The “remedial measures” included evidence of how the banks police the activities of traders in chat rooms, as well as a document known as a “declaration on honour” stating adherence to a range of EU standards, bankers said.

Banks excluded from EU deals ran the risk of missing out on a major new source of fees in European bond markets, as the recovery fund transforms Brussels into one of the region’s biggest borrowers. The Commission paid out €20m in fees on Tuesday’s inaugural transaction.

Bank of America, Natixis, Nomura, NatWest and UniCredit had been prevented from taking part in EU syndications because of a commission antitrust ruling last month that they participated in a bond trading cartel during the eurozone debt crisis a decade ago.

Citigroup, JPMorgan and Barclays, in addition to NatWest, were barred following a finding two years ago that they were involved in manipulating currency markets between 2007 and 2013. Deutsche Bank and Crédit Agricole were also excluded because of an April ruling that they were involved in a different bond trading cartel.

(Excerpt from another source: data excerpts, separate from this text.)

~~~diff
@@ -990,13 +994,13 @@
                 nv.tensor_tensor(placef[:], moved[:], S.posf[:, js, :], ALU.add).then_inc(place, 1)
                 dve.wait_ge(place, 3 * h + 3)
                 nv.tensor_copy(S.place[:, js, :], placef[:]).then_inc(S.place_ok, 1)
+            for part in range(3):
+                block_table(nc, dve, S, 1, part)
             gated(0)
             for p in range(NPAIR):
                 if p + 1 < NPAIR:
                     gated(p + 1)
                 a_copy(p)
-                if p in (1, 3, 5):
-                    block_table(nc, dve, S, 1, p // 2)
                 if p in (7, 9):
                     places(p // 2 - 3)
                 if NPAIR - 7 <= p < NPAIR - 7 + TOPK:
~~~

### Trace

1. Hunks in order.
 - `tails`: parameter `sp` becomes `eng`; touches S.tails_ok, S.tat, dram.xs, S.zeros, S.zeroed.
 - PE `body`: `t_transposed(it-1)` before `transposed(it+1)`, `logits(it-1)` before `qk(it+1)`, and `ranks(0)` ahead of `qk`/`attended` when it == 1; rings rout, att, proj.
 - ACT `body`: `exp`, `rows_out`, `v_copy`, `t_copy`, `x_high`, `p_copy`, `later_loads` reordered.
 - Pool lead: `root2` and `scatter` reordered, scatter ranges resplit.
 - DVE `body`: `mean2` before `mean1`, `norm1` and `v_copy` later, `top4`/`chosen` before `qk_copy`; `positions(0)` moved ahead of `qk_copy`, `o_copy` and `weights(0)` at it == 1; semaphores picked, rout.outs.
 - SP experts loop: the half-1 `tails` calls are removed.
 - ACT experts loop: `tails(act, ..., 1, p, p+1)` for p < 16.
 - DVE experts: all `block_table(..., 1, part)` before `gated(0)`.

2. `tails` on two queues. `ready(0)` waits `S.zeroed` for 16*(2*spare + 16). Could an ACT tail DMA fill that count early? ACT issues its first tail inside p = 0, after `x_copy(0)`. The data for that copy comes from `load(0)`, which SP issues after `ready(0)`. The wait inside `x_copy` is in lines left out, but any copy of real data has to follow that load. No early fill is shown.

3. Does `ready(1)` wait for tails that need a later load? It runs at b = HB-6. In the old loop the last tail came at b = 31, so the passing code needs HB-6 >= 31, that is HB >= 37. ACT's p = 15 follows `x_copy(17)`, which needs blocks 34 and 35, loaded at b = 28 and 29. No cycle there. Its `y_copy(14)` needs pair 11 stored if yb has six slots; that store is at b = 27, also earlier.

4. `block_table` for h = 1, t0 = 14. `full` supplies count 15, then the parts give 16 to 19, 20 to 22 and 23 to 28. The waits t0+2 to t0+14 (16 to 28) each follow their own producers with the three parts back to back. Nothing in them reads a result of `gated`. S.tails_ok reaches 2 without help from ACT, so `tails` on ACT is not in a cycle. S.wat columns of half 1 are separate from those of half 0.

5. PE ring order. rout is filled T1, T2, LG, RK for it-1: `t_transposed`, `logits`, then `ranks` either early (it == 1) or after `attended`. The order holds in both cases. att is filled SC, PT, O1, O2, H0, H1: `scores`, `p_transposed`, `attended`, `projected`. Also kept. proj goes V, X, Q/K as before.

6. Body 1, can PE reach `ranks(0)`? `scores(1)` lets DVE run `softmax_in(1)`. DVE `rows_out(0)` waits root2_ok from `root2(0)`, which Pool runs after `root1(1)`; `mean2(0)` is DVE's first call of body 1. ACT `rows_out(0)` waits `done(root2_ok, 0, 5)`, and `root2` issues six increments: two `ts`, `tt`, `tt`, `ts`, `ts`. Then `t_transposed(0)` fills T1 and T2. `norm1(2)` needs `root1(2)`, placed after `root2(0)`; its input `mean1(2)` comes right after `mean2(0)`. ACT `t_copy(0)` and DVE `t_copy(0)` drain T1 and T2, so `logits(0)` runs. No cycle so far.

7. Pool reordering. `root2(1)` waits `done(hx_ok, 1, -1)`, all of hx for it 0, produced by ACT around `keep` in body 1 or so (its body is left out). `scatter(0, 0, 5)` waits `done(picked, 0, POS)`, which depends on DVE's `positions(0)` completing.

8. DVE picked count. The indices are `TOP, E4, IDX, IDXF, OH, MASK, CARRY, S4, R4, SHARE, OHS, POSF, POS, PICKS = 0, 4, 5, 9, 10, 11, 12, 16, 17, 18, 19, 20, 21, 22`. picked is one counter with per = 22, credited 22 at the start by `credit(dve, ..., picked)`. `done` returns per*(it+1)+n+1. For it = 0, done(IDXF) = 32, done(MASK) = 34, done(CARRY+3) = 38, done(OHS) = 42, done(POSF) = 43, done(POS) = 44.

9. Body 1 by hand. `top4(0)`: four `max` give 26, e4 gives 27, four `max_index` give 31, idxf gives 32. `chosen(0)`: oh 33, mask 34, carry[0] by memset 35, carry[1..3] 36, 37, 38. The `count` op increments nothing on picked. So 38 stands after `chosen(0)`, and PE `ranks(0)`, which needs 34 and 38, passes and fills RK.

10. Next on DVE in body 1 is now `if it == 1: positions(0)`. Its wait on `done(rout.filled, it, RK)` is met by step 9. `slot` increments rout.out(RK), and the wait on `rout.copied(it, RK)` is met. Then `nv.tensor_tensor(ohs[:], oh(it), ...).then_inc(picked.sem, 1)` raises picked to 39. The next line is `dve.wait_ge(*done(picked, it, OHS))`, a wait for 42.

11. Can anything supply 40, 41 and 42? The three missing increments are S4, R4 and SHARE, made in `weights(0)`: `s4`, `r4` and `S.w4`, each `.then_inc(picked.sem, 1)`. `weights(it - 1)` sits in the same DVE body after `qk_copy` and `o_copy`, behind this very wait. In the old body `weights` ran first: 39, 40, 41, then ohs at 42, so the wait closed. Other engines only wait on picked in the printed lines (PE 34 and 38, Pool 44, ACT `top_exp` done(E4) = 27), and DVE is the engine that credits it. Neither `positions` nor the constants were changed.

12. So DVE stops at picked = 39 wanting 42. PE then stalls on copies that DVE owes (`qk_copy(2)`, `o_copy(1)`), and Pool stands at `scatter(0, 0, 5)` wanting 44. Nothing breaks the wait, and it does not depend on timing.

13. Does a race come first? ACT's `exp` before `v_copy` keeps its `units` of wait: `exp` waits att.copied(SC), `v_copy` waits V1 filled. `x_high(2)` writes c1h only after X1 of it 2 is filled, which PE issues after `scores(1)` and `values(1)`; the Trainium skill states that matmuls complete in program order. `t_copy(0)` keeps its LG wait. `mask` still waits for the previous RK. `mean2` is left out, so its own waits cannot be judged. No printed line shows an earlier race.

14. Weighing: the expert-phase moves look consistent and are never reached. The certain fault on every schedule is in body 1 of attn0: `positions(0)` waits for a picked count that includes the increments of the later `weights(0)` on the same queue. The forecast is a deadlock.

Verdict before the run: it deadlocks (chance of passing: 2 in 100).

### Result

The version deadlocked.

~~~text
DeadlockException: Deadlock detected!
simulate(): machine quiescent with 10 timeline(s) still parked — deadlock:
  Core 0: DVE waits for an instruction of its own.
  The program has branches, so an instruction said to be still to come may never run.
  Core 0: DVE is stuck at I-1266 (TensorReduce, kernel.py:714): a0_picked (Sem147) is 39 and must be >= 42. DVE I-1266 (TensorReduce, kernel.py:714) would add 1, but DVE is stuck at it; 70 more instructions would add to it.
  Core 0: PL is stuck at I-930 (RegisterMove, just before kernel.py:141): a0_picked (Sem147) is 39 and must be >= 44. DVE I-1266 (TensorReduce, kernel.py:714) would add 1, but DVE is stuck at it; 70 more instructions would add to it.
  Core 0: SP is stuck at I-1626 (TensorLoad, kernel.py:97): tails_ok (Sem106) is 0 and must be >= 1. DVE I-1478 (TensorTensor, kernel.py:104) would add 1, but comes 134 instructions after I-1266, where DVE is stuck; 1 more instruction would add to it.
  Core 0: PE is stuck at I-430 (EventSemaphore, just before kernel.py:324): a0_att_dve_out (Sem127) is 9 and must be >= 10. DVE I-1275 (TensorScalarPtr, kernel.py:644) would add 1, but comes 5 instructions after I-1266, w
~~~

The banks initially excluded from syndications included seven of the 10 largest by volume of European government and supranational debt sold this year, according to figures from Dealogic.

All 10 banks are on a list of 39 “primary dealers” — banks that participate in regular debt auctions, which the EU will begin in September.

The responsibility to bid at auctions can sometimes prove costly, so banks generally see syndication fees as a sweetener for taking on primary dealer status.